3. What’s the longest it will take you to respond to a phone call from me?
4. What is your overall view on risk? How much risk do you think is safe for our situation?
5. Do you plan on retiring or leaving the business anytime soon?
What to watch out for when hiring a financial advisor
Any off-putting answers to the above vetting questions would be major red flags. If the advisor seems to have the right answer to every question and an unrealistically positive outlook on the future, this could also be of concern. Additionally, any financial advisors that have limited time in the industry, lack the ability to address basic financial issues or seem too busy and overworked should be avoided.
The cost of hiring a financial advisor
Financial advisors are available for one-time help or for ongoing partnerships. How much hiring an advisor costs will depend on how in-depth they get with your financial planning and what the agreed-upon fee structure is. There are three common types of fee structures you will encounter — hourly billing, management percentage billing, and commission-based billing.
Hourly billing, or fee-only as it’s sometimes called, will be the most expensive upfront. However, because there are no incentives to push particular products or other agenda, you can rest assured knowing you are getting information with your best interest at heart. Ongoing costs are often less expensive than the other options.
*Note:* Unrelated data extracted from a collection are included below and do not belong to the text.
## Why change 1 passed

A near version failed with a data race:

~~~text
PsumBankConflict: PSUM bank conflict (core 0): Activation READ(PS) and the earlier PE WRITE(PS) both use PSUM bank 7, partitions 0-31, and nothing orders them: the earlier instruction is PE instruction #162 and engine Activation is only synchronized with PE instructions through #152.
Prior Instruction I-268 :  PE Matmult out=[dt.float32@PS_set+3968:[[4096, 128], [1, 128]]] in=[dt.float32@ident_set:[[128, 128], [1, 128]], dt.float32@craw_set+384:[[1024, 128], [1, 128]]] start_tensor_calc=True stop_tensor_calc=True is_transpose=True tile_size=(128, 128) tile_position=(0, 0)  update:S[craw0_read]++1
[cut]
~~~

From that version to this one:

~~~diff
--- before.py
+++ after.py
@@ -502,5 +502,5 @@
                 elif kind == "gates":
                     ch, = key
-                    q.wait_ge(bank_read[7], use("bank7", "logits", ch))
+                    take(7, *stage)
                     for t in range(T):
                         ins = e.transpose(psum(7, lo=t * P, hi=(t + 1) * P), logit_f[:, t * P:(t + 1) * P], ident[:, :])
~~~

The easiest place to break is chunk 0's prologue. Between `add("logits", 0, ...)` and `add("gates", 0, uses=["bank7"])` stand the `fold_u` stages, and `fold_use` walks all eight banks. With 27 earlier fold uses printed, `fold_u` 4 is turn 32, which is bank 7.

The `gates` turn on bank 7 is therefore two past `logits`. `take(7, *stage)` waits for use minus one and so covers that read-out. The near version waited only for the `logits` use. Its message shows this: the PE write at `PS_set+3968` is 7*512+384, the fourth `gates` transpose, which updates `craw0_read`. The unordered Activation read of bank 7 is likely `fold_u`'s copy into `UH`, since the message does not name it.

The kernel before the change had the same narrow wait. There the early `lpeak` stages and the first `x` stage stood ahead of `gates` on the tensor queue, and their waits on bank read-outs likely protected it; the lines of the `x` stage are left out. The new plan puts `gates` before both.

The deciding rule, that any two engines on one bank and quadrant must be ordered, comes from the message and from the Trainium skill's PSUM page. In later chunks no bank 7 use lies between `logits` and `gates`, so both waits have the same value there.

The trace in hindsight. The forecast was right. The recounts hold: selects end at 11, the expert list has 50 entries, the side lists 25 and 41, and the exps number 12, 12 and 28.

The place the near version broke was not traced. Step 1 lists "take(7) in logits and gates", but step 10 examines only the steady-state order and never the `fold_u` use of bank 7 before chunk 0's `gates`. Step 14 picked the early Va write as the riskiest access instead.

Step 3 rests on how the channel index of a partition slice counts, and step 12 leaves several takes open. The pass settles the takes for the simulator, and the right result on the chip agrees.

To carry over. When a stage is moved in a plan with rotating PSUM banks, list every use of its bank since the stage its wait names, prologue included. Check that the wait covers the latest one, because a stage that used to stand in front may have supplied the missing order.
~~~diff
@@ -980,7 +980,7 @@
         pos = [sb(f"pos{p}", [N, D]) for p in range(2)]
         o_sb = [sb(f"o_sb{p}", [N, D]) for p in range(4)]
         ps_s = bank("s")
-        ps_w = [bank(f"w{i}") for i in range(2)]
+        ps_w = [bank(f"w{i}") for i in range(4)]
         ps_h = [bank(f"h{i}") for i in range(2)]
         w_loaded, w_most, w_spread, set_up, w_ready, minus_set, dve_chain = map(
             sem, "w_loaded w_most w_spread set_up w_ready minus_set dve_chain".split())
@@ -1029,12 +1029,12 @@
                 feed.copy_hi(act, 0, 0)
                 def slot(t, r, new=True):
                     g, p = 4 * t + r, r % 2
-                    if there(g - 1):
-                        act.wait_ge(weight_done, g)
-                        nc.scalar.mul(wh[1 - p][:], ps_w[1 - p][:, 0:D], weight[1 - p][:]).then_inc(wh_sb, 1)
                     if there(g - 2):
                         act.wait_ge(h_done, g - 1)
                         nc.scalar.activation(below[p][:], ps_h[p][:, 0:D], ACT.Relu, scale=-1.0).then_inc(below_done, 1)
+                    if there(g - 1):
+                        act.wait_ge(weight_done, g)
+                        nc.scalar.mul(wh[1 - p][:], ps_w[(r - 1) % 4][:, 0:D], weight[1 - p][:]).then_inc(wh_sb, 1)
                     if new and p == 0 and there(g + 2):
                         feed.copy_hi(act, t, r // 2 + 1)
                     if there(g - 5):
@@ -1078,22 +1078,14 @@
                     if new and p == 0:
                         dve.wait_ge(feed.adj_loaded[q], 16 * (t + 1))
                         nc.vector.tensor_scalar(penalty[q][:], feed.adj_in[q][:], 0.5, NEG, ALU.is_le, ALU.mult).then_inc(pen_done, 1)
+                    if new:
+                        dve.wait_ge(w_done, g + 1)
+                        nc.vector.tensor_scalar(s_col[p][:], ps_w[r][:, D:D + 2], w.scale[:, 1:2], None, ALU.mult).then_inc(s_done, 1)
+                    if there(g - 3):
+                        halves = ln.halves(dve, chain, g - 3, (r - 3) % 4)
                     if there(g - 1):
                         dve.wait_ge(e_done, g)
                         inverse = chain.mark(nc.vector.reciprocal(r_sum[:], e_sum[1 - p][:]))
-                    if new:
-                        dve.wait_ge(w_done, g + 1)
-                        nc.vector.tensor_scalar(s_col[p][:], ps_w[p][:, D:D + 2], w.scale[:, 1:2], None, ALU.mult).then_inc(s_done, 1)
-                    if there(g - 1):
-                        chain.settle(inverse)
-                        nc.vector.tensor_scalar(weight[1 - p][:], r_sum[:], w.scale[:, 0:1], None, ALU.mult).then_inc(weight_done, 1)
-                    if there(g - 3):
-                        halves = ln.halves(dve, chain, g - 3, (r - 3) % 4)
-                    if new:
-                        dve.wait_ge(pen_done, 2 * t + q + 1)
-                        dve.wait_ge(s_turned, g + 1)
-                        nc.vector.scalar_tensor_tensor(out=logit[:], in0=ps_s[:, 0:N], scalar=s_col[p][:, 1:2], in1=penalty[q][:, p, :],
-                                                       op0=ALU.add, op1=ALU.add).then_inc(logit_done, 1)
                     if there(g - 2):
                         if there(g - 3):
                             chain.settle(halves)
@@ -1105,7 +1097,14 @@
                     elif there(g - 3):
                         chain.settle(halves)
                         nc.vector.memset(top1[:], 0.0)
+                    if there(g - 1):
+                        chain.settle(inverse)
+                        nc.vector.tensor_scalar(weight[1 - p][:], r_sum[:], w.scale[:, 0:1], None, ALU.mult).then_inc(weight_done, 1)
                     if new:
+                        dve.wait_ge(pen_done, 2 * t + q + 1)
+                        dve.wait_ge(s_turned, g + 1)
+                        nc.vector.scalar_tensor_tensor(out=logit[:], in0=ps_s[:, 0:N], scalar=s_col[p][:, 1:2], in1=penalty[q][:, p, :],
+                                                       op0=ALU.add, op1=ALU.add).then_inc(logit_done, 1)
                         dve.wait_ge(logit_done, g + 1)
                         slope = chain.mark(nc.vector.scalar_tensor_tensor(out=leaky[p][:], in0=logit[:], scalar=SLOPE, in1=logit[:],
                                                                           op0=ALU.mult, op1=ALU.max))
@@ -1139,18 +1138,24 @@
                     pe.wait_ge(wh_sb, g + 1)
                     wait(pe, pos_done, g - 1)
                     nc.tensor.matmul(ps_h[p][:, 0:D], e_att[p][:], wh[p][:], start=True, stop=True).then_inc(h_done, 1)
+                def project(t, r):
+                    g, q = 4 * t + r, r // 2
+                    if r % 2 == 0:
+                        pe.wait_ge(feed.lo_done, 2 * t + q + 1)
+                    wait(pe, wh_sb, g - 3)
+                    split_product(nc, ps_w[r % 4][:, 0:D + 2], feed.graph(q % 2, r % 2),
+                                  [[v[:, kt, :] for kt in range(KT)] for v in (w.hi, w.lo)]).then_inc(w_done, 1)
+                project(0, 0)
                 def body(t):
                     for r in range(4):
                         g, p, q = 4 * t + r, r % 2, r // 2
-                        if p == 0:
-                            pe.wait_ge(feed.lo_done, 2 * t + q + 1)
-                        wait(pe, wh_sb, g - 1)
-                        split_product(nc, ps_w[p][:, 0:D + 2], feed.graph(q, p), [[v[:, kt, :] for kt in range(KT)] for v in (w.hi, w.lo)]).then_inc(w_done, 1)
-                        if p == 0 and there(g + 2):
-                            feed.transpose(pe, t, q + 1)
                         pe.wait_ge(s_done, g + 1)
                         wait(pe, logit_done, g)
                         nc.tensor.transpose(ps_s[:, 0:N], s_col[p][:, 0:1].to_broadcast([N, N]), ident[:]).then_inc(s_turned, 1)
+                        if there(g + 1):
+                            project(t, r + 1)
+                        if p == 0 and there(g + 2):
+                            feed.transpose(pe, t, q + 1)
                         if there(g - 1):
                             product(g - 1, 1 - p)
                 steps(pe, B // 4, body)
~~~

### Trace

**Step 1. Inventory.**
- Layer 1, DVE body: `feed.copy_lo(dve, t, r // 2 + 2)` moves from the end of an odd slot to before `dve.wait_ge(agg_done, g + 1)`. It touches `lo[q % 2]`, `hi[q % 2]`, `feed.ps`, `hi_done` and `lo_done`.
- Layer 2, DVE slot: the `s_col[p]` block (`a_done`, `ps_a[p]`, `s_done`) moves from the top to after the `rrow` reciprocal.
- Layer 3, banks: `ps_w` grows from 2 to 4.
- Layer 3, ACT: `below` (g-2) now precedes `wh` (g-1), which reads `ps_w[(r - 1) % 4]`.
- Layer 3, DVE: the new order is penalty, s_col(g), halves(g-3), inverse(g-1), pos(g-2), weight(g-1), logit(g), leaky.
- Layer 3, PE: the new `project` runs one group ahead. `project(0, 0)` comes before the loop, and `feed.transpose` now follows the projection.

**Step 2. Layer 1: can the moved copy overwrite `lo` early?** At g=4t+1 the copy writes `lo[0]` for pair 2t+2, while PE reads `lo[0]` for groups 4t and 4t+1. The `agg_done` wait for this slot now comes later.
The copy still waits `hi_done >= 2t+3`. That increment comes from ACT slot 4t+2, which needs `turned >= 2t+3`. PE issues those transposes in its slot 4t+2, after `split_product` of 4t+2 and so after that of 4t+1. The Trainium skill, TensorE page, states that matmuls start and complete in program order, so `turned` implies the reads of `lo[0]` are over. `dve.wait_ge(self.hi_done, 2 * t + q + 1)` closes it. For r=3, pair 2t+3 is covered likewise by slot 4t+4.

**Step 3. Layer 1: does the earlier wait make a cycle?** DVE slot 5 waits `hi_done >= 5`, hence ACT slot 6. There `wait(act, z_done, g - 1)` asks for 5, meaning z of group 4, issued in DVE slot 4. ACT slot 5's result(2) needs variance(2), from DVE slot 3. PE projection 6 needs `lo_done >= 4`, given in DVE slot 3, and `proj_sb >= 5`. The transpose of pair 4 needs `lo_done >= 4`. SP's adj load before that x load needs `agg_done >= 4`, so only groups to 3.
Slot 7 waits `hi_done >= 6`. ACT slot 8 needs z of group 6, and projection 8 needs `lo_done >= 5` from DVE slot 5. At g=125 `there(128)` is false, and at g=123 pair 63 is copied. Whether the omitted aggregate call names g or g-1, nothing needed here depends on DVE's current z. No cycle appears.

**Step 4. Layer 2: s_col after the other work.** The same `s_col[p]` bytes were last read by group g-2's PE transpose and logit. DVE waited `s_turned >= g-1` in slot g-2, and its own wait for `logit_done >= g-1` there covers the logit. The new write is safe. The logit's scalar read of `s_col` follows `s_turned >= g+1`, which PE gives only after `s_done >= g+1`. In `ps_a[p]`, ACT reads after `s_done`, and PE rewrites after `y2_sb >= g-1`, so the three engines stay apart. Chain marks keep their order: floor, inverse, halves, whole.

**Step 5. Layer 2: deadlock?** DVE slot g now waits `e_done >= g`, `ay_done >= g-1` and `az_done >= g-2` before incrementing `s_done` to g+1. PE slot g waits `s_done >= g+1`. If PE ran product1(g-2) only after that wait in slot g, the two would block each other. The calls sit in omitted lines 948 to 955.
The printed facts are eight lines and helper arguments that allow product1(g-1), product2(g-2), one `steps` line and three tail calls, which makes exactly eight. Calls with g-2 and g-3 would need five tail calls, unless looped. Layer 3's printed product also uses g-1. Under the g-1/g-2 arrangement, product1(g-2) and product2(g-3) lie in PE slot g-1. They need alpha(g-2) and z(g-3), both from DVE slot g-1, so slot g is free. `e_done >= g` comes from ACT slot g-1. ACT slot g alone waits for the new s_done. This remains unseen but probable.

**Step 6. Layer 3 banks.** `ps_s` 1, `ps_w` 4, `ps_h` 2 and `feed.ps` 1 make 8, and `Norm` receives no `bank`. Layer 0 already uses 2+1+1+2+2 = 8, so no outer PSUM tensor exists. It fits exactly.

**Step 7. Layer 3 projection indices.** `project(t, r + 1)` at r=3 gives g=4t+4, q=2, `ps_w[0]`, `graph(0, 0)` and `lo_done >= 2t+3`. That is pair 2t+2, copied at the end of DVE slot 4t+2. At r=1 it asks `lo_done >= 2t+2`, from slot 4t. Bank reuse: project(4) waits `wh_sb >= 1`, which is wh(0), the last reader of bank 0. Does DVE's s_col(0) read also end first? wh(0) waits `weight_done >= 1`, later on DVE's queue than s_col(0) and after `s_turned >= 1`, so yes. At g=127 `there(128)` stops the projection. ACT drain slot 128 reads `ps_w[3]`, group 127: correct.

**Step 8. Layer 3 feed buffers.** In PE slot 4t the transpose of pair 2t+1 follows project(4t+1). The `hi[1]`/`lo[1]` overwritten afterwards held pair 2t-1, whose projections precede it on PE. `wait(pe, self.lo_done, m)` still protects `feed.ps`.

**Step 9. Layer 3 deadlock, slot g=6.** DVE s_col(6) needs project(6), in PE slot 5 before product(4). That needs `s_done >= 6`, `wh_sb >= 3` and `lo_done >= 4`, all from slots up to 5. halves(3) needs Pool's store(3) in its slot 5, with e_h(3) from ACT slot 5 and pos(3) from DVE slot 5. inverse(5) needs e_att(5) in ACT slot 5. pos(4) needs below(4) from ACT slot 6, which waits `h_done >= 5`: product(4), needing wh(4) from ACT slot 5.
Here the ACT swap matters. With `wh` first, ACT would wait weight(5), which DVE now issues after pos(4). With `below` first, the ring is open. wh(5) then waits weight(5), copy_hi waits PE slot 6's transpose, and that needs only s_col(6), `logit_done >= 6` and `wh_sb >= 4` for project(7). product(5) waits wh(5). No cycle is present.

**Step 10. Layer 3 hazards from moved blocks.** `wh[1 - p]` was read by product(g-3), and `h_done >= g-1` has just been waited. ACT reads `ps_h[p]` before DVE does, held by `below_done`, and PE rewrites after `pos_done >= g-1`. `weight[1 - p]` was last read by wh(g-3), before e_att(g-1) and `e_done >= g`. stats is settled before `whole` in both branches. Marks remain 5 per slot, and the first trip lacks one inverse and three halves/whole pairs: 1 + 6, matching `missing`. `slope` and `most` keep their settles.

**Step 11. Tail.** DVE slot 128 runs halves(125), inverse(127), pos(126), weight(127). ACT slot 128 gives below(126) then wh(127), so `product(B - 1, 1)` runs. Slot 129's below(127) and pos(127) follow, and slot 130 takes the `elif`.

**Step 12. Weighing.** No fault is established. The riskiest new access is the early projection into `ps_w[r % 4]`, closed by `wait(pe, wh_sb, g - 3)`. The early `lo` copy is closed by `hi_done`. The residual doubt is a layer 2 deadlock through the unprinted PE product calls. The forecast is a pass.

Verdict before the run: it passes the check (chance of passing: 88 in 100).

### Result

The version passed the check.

Management percentage billing is when the financial advisor takes a percentage of the total funds managed as compensation. For example, if the percentage is 0.50% and you have $100,000 in investments, you’d pay $500 annually for their help. If there is no additional commission-based compensation for the advisor, this can be a good structure as well. If they are successful in helping you grow your wealth, the amount they get paid grows as well
Commission-based payment is where the financial advisor is paid a small fee every time they execute a trade or sell a particular product. This may be the cheapest upfront, but it incentivizes the advisor to push certain products or make additional transactions to earn an additional profit. Ideally, you should avoid commission-based structures, as the information and advice you receive may not be ideal.
The Final Word
Making the decision to seek the help of a professional trained in financial advising is excellent. But make sure that you take the time to ensure you’re choosing a trusted financial advisor with a great track record who fits your unique set of needs. A few extra hours or days of due diligence can go a long way to protecting you and your family for years to come. The relationship between a financial advisor and their client can be a great one, as long as you make the right hire.